Whether the Wyoming Game and Fish Department overhauls the feeding system or merely tweaks it will depend, in part, on whether parties influential to wildlife policy buy into the proposed changes. At least one of those parties — big-game outfitters — is going into the process with an open mind, and will even consider supporting feedground closures under certain conditions. 

“We’re going to work really hard to make sure that all the residents of the state of Wyoming know what the herd objectives are right now, and we are going to require the Game and Fish to maintain those,” said Sy Gilliland, past president of the Wyoming Outfitters and Guides Association. “That said, if the herd objectives are maintained and protected, whatever happens with the feedgrounds is kind of a moot point.” 

Gilliland said he’s open to multiple scenarios. Continuing with the elk feedgrounds could gain his favor, he said. But so could securing new winter range habitat that would enable feedgrounds to be closed. 

“Whatever they come up with,” Gilliland said. “The key is to maintain the same number of elk on the landscape that we have now.” 

The front end of a herd of 2,000 to 3,000 elk moves toward the rumble of a tractor plowing roads in January 2022 on the National Elk Refuge. The elk moved toward the tractor because they mistook it for a feeding truck. (Mike Koshmrl/WyoFile)

Wildlife biologists who know the herds best and are most familiar with a grave threat to wild ungulates — chronic wasting disease — predict that ceasing feeding will chart the best course forward for the herds. Heeding the science is not a choice wildlife managers have the authority to make, however. Closing feedgrounds will also require buy-in from the governor and the Wyoming Livestock Board, due to a 2021 law.
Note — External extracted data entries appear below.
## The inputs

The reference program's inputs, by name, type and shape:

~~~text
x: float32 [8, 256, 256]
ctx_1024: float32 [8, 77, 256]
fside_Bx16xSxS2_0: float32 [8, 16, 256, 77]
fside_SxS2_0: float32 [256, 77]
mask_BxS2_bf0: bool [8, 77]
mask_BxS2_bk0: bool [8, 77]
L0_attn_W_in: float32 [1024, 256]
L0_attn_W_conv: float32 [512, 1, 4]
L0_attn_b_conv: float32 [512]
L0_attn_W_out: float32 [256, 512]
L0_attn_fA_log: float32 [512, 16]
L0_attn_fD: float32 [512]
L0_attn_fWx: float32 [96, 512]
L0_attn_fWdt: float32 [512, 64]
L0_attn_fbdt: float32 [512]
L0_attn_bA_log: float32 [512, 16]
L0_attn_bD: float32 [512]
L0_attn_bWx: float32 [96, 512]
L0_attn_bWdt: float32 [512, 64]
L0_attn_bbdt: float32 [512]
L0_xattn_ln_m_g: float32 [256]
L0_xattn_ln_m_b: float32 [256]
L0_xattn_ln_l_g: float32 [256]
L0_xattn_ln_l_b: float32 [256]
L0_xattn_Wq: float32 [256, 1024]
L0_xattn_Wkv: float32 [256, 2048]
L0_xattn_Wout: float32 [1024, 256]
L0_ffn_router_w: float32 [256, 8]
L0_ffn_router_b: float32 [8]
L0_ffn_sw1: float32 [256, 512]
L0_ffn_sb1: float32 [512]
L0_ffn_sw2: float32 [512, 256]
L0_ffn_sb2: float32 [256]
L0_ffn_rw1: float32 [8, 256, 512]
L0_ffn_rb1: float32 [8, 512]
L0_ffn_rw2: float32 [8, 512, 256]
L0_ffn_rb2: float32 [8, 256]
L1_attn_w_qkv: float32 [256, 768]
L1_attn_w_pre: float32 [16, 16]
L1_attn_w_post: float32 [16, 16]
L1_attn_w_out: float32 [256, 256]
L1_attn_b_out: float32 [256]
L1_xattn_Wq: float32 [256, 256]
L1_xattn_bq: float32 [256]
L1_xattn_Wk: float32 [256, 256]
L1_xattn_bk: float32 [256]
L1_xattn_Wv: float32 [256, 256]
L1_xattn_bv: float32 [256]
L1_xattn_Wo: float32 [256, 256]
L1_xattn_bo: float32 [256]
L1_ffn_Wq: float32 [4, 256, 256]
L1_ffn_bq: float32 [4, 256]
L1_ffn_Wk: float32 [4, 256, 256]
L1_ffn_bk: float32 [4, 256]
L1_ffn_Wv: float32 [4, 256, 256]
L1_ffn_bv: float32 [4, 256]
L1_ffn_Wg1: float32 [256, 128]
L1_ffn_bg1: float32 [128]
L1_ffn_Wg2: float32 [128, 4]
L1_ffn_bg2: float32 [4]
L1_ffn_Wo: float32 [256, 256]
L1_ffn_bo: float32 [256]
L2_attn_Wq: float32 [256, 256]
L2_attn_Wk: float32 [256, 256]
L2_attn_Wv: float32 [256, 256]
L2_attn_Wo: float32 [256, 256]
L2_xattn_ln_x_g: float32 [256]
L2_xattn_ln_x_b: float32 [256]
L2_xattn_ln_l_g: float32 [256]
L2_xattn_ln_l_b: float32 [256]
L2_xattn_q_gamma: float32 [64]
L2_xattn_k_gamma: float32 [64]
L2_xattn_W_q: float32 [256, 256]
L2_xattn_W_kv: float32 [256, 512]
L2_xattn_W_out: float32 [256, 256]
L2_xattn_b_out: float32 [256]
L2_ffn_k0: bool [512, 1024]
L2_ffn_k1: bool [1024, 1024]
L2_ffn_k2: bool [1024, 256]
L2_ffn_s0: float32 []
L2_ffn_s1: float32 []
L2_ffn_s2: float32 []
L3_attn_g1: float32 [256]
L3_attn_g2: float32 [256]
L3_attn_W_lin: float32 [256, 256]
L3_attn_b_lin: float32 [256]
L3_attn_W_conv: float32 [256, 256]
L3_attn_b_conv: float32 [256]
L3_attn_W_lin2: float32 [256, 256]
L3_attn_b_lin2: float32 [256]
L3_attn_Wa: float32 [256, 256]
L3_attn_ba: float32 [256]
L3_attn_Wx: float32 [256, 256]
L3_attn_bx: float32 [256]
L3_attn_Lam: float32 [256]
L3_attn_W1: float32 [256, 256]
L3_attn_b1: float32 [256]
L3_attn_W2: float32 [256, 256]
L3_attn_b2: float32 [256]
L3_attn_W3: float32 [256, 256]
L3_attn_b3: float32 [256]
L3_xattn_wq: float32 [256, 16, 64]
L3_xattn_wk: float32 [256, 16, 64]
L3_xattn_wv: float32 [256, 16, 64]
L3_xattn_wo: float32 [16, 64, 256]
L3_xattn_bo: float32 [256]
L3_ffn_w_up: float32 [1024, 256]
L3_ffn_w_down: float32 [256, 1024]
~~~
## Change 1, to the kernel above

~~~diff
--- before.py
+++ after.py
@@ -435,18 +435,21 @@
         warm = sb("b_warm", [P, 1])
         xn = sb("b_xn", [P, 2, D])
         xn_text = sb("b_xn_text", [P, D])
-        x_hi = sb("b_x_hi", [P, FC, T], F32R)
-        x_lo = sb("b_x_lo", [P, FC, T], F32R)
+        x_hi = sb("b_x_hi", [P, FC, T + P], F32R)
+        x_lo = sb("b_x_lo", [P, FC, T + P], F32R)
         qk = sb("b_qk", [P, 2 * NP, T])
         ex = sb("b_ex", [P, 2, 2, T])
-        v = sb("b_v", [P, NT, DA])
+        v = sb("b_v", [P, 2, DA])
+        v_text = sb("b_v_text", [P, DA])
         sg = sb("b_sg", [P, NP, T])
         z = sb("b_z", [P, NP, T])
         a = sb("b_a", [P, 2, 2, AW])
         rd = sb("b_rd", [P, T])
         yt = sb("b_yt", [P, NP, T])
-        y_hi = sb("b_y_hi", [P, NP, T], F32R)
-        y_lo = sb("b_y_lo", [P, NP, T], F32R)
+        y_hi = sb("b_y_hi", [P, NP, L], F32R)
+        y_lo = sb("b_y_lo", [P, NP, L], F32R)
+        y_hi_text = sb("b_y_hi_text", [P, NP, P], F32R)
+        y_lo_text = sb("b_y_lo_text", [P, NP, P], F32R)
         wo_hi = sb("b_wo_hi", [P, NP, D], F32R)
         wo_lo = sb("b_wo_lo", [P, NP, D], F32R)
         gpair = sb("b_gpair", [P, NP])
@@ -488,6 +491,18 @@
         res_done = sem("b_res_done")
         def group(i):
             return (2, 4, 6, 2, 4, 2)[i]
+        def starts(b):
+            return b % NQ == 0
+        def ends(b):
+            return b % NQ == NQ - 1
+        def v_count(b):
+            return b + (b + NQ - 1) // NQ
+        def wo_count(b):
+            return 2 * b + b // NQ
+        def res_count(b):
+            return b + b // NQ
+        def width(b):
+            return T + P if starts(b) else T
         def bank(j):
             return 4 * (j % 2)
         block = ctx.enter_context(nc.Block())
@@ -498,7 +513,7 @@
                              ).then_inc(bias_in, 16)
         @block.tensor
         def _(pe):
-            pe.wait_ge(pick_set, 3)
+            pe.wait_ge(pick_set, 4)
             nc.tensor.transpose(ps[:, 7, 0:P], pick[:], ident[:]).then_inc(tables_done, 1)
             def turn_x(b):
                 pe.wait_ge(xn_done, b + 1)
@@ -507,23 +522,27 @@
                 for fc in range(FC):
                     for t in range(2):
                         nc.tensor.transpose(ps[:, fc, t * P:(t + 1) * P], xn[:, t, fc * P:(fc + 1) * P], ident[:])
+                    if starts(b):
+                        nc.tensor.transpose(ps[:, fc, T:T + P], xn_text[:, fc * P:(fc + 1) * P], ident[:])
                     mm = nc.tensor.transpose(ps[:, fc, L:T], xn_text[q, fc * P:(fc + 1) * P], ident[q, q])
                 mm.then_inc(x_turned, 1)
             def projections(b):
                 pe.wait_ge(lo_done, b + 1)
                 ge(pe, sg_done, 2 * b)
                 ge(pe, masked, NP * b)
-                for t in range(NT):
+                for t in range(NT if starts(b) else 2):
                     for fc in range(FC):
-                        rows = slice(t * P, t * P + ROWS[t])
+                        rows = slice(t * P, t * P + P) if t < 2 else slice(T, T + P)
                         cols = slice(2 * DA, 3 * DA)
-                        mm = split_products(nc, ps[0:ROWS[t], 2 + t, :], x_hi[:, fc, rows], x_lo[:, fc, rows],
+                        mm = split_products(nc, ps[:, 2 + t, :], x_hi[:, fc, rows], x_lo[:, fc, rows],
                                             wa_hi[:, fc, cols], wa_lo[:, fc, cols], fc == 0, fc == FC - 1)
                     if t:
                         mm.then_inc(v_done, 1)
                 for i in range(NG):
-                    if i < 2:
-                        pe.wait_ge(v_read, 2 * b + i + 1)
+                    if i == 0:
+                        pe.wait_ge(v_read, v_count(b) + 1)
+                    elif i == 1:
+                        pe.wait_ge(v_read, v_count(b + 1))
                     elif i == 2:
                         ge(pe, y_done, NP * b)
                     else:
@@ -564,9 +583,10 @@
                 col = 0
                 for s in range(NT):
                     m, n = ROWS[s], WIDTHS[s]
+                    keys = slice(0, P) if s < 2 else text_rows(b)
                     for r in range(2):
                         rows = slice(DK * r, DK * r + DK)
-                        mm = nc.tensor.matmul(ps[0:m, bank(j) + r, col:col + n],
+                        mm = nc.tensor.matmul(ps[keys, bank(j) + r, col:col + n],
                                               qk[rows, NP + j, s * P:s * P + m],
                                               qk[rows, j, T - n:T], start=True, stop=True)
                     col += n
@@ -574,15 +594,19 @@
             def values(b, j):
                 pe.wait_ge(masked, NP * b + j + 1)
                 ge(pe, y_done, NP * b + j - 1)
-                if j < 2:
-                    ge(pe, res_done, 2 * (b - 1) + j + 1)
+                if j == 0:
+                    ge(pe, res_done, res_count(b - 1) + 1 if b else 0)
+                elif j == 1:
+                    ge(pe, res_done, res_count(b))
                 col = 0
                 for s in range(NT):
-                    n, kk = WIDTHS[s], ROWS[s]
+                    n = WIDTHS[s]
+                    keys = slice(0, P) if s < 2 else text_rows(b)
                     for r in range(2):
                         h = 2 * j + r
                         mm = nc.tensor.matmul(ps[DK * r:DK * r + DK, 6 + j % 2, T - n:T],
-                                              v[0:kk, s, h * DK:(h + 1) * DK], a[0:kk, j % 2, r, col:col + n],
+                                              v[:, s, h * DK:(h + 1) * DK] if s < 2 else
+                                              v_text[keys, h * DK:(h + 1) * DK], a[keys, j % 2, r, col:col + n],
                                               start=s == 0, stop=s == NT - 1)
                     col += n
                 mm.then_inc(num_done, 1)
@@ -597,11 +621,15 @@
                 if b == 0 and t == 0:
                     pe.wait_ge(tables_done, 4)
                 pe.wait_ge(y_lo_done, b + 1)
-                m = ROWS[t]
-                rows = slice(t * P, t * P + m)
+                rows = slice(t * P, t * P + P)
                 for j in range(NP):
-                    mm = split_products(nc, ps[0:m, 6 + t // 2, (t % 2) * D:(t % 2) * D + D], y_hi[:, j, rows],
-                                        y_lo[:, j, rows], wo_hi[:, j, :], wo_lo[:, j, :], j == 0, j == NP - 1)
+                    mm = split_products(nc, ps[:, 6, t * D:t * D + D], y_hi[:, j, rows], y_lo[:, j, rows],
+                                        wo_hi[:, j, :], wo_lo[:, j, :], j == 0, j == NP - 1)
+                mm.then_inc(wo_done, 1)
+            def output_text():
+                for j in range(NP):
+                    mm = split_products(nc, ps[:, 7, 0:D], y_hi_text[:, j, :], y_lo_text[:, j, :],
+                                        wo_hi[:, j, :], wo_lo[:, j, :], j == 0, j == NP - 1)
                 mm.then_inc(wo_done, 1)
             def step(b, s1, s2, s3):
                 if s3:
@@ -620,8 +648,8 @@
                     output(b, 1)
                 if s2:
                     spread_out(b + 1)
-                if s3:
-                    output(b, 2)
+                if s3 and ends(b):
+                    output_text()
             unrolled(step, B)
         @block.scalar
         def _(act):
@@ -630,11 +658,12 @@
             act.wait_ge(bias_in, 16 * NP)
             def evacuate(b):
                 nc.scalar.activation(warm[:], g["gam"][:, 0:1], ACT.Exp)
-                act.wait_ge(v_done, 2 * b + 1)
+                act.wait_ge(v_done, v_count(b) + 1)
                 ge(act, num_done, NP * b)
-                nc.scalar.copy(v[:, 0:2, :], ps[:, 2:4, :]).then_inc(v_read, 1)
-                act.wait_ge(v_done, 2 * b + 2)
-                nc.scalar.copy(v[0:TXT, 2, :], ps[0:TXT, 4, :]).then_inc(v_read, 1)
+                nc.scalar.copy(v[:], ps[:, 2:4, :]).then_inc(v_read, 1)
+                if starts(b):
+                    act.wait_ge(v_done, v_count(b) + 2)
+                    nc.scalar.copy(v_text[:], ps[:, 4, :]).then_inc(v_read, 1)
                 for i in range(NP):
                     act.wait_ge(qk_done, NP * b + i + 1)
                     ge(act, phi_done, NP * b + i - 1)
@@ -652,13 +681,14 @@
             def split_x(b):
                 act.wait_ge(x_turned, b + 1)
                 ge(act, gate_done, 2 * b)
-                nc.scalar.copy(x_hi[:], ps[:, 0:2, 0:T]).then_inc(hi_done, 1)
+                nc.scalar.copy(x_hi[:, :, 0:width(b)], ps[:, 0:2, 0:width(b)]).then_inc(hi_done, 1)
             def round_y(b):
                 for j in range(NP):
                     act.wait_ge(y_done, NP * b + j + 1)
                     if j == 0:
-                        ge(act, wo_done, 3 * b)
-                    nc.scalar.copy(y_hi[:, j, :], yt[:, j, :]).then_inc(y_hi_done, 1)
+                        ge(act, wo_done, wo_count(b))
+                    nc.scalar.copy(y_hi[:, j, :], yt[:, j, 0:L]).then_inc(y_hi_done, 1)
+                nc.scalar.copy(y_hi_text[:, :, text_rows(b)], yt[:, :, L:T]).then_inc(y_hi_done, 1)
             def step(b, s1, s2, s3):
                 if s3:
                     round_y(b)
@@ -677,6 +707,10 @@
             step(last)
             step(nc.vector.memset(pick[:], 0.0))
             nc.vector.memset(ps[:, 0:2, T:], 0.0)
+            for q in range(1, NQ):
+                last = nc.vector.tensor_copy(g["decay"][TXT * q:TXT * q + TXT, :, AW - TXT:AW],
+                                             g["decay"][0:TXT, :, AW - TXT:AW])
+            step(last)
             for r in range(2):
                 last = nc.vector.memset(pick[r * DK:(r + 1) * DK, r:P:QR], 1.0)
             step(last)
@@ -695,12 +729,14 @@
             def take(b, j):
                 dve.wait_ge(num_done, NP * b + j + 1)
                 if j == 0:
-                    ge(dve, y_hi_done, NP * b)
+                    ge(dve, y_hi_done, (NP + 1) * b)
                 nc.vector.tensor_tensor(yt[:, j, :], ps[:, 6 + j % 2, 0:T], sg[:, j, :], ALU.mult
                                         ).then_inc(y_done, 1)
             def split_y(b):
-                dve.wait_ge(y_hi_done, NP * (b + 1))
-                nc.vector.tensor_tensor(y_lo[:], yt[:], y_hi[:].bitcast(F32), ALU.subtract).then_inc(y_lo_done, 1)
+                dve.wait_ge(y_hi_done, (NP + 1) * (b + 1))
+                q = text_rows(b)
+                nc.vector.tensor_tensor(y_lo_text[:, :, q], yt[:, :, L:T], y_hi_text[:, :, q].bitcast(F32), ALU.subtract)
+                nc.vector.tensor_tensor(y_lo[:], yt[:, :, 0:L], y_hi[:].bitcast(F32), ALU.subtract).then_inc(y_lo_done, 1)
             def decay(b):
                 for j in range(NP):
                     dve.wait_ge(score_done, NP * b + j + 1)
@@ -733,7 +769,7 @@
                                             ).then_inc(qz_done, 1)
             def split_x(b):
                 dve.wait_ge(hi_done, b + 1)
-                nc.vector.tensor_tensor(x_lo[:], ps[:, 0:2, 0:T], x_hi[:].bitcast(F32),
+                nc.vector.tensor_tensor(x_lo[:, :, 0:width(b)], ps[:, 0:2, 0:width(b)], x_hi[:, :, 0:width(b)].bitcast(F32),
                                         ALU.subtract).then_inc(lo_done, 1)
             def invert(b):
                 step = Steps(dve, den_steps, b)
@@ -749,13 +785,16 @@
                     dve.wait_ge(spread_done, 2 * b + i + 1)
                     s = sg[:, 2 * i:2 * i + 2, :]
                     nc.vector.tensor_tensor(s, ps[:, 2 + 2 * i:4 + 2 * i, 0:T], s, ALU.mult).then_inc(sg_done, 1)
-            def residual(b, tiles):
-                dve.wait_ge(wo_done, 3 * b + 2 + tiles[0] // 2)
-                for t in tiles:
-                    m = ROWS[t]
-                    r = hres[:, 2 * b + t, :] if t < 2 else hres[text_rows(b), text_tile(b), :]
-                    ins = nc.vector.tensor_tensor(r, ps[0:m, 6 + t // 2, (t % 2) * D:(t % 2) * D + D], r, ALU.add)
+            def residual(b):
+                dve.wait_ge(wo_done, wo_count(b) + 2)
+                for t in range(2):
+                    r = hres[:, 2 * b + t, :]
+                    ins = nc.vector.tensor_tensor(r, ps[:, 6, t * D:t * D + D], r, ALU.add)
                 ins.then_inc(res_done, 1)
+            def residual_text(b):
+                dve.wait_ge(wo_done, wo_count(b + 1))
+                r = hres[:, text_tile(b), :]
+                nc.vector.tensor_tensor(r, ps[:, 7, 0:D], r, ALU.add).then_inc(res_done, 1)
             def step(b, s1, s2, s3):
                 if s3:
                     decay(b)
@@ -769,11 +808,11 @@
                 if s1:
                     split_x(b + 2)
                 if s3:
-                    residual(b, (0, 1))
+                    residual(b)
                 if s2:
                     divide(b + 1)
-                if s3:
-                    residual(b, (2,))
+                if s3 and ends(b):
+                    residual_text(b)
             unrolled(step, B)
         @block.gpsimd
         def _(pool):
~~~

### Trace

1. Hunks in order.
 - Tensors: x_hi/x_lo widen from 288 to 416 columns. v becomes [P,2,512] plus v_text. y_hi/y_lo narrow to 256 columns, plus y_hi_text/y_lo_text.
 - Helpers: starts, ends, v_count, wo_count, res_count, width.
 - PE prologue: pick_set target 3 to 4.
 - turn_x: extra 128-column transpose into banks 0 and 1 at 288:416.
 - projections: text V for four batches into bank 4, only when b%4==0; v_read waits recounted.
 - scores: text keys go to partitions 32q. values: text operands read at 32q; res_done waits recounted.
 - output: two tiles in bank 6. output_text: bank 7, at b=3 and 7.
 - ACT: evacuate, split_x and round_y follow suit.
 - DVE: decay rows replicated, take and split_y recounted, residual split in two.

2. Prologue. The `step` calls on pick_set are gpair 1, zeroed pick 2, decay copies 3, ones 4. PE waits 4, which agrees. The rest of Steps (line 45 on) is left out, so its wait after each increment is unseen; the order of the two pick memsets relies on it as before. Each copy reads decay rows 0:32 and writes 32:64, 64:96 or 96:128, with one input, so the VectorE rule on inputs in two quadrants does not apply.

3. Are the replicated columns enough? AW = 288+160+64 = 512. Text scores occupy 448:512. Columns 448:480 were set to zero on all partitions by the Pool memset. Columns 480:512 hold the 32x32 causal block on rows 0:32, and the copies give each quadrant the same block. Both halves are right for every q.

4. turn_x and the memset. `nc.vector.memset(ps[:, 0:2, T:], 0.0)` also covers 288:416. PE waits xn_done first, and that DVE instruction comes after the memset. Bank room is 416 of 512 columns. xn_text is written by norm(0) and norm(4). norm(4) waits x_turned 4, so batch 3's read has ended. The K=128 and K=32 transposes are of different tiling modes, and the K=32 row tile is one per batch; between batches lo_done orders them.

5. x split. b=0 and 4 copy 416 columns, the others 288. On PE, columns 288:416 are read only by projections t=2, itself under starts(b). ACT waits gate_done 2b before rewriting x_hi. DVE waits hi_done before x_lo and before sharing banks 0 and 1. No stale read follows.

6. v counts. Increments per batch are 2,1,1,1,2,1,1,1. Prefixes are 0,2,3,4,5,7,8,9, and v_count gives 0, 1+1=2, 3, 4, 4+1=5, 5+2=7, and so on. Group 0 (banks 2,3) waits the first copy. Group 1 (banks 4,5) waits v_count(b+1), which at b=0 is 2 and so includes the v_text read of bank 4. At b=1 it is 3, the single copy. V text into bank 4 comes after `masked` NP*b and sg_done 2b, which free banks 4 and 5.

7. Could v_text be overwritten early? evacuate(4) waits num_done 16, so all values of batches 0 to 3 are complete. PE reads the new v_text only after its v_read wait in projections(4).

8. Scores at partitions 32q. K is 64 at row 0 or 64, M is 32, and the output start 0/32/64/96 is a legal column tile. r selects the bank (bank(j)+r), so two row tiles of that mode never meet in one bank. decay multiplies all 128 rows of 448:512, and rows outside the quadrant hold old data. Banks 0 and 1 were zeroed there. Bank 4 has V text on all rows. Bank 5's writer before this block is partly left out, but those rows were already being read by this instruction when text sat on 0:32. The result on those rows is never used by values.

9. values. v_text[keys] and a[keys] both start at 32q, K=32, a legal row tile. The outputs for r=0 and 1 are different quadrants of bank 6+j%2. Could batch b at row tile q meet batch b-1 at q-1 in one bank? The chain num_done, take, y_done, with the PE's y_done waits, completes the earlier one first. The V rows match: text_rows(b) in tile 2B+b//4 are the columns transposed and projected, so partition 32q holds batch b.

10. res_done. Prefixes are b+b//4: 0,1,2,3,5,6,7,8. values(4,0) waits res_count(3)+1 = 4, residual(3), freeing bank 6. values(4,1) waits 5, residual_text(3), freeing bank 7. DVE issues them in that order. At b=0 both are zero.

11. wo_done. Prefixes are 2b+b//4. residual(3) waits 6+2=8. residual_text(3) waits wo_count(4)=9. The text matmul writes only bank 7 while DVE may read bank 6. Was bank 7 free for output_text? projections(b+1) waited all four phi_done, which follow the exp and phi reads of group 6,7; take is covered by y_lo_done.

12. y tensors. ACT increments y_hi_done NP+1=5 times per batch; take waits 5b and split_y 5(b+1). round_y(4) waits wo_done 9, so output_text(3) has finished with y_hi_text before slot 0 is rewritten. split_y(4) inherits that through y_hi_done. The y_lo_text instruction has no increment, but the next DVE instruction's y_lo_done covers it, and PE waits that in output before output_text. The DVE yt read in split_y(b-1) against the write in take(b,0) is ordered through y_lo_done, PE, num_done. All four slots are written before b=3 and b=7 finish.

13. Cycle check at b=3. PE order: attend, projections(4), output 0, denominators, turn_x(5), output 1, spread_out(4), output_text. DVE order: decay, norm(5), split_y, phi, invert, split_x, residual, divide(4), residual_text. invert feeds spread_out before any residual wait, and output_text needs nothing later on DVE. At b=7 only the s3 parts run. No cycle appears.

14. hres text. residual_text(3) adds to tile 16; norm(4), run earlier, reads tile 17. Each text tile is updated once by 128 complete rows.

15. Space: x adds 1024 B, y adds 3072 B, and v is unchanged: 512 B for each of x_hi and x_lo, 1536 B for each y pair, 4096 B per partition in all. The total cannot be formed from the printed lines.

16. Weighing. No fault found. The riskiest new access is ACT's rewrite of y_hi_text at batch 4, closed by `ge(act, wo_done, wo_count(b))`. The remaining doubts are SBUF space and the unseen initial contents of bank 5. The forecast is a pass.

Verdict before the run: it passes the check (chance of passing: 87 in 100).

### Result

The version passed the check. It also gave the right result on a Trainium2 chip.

Additionally, Game and Fish’s new elk feedground management plan is structured in a way that inhibits top-down policy changes. 

“This entire plan and any kind of actions that we take will require public support,” said John Lund, regional supervisor for Wyoming Game and Fish’s Pinedale Region. 
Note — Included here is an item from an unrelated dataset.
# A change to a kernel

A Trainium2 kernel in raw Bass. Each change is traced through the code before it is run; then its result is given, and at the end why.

Regional biologists and wardens, Lund said, are still working through what its process will look like for the Pinedale Herd review. They’re not yet sure if they will hold a series of public meetings or just one gathering. 

The Pinedale Herd, which numbers roughly 2,000 elk, heads for the Muddy Creek, Scab Creek and Fall Creek feedgrounds to wait out winter in the Wind River Range foothills. Feedgrounds in the Green River Basin are historic, in operation since the 1940s, ‘50s and ‘60s. 

“We’ll interact heavily with impacted stakeholders, for any decision that we make or any change that we’re going to make,” Lund said. “Say, a landowner or a cattle producer, we will be working closely with them and communicating with them.” 

In Game and Fish’s Jackson Region, meanwhile, supervisor Brad Hovinga and his colleagues are starting with the Jackson Herd. 

Some 2,000 elk abandoned feedgrounds in the Gros Ventre River drainage in 2010, migrating downriver to the National Elk Refuge. (Doug Brimeyer/Wyoming Game and Fish)

“We felt like it was an appropriate place to start because of the processes with the Fish and Wildlife Service right now,” Hovinga said. 

Historically one of Wyoming’s largest elk herds, with a goal of 11,000 animals, the Jackson Herd is drawn to the federally managed National Elk Refuge during the heart of winters. The refuge, which is 112 years old, has spent the last five years trying to wean the herd off of alfalfa pellets via a plan that dates to 2007 but wasn’t implemented until winter 2019-’20. For the most part, the tactics — delaying the onset of feeding in the winter, and ending it earlier in the spring — have not been effective

“The ultimate goal was to reduce the number of elk wintering on the refuge to 5,000,” Refuge Biologist Eric Cole said. “It was always somewhat optimistic to assume, in a five-year time span, that we were going to achieve that.”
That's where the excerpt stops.